Considering the plain language of the governing statute: 20 U.S.C.§1415(e)(2)(F), the precedential line of analysis and application of that statute by the BSEA, and the equities recited above, I find that the BSEA may not and should not assert jurisdiction of this dispute. As the current dispute cannot be resolved without resort to the Parties’ 2015 Mediation Agreement the Parties must seek review in court before filing for a hearing at the BSEA. As the BSEA lacks jurisdiction of the subject matter of the Parent’s Hearing Request, the School’s Motion to Dismiss for failure to state a claim upon which relief can be granted is proper.
The School’s Motion to Dismiss is GRANTED without prejudice.
By the Hearing Officer
Dated: April 11, 2018
1 “Calvin” is a pseudonym selected by the Hearing Officer used to protect the privacy of the Student in documents available to the public.
2 20 U.S.C.§1415(f)(1)(B)(iii)states:
Written settlement agreement.
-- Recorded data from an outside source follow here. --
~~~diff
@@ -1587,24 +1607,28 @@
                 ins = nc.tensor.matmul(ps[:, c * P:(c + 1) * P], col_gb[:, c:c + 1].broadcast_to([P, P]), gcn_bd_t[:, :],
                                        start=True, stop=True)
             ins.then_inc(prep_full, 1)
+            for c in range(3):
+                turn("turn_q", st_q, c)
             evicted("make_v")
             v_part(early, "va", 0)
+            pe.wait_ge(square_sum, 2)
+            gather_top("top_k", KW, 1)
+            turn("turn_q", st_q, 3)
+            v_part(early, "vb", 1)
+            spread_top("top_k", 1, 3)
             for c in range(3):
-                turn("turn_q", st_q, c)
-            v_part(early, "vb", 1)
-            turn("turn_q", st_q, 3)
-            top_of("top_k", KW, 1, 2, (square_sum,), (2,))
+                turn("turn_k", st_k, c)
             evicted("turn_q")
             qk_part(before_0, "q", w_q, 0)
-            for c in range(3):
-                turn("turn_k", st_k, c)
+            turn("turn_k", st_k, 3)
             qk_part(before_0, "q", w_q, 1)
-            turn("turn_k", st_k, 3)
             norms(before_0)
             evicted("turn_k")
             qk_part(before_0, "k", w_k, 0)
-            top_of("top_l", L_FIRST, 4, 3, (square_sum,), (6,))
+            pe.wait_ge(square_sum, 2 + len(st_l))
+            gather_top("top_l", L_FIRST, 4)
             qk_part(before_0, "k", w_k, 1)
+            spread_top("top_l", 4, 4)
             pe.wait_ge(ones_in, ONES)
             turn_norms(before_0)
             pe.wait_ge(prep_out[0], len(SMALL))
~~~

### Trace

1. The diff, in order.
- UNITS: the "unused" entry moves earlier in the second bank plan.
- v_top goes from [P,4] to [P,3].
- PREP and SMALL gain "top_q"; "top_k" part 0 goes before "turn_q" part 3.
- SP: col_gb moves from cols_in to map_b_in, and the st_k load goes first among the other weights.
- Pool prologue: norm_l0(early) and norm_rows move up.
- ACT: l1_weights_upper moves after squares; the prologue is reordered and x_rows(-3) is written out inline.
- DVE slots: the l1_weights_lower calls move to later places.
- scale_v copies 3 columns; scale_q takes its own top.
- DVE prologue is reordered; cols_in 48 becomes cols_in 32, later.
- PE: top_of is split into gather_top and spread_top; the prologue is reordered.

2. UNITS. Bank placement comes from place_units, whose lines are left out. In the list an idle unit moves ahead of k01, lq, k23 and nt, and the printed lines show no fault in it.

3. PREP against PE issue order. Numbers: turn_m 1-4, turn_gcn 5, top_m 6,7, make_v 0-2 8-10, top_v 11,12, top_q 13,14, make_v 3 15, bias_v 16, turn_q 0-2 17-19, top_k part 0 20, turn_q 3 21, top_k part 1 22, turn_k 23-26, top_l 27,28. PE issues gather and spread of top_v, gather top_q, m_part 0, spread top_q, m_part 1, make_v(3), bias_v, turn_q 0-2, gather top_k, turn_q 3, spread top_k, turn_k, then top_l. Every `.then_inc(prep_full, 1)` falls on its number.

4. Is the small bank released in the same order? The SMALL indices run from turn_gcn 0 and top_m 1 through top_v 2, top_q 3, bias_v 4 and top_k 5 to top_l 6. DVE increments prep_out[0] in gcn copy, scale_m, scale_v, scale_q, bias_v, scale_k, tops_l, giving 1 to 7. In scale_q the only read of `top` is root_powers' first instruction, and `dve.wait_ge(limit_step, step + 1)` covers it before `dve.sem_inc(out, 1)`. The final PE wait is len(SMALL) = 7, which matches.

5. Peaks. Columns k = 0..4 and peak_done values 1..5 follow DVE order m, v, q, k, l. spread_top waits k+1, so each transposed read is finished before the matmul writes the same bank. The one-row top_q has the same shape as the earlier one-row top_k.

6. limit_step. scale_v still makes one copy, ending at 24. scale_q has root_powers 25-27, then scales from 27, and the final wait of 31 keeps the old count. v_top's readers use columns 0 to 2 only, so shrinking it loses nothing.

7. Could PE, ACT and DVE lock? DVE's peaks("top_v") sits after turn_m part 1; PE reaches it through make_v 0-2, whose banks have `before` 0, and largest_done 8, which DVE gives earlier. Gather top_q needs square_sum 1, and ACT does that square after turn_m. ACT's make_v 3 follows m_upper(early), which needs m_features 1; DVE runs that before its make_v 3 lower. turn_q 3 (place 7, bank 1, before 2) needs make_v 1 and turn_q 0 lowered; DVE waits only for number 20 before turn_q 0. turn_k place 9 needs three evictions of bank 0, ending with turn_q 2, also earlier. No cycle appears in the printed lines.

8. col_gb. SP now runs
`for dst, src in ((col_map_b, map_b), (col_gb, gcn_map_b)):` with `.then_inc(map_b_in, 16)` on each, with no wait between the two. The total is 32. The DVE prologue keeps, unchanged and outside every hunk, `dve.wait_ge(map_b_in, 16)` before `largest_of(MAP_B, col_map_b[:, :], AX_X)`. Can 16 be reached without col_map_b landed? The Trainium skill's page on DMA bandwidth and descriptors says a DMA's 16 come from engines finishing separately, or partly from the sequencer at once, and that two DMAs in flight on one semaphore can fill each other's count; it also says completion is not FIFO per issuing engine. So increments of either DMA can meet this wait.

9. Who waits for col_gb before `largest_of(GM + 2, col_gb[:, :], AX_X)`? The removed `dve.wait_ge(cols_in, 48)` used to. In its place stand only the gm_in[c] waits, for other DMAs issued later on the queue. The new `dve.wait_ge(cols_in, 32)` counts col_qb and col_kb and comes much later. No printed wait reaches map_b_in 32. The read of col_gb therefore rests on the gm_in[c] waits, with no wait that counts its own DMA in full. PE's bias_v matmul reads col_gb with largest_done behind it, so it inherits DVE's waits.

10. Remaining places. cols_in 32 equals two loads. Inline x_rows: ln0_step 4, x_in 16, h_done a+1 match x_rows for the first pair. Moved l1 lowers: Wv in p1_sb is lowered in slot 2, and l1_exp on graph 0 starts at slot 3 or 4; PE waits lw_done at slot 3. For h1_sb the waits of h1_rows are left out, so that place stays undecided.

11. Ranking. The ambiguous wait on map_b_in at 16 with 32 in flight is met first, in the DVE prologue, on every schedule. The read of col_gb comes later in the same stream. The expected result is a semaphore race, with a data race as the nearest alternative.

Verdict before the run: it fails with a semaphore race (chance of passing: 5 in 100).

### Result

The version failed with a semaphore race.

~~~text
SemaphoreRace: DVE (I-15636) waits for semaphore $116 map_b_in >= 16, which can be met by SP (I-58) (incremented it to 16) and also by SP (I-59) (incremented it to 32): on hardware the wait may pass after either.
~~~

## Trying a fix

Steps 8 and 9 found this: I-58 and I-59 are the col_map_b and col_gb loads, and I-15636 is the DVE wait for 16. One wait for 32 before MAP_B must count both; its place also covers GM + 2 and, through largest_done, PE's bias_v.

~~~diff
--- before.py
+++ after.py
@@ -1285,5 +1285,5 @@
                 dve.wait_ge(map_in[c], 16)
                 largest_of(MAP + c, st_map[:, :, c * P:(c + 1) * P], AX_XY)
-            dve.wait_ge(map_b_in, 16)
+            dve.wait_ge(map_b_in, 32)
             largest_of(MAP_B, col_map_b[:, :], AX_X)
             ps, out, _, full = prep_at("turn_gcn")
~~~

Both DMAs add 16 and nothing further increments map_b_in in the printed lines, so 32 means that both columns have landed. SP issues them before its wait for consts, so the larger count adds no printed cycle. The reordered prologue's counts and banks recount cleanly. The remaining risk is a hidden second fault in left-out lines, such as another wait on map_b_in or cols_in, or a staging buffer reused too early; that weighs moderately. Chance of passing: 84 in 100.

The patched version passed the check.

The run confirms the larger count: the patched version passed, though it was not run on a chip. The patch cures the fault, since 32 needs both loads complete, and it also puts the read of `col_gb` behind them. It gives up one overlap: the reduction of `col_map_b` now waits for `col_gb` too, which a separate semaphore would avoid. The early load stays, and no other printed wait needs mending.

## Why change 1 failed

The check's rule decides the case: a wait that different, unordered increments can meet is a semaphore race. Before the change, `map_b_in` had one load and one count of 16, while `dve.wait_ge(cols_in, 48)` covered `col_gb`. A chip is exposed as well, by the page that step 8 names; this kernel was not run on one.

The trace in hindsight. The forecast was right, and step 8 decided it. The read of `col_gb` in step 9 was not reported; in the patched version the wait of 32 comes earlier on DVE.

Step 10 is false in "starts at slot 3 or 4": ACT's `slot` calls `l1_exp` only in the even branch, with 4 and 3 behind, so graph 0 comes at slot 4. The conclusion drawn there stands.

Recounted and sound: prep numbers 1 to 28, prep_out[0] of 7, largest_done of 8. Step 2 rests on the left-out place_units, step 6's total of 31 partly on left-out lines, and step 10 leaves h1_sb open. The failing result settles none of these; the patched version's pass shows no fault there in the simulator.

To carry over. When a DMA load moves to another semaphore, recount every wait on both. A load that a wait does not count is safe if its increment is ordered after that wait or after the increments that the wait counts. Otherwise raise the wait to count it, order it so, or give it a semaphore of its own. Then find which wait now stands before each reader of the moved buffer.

In the case that a resolution is reached to resolve the complaint at a meeting described in clause (i), the parties shall execute a legally binding agreement that is–
(I) signed by both the parent and a representative of the agency who has the authority to bind such agency; and
(II) enforceable in any State court of competent jurisdiction or in a district court of the United States.
See also: 34 CFR 300.510 (d)(2)
3 While the IDEA permits states to create an alternate mechanism for addressing disputes arising out of mediation and resolution agreements Massachusetts has not done so. 34 CFR 300.537.
4 For a review of BSEA Decisions explaining the BSEA’s lack of jurisdiction over settlement agreements reached outside the IDEA’s mediation and resolution processes see: Wellesley Public Schools, 23 MSER 191 (2017).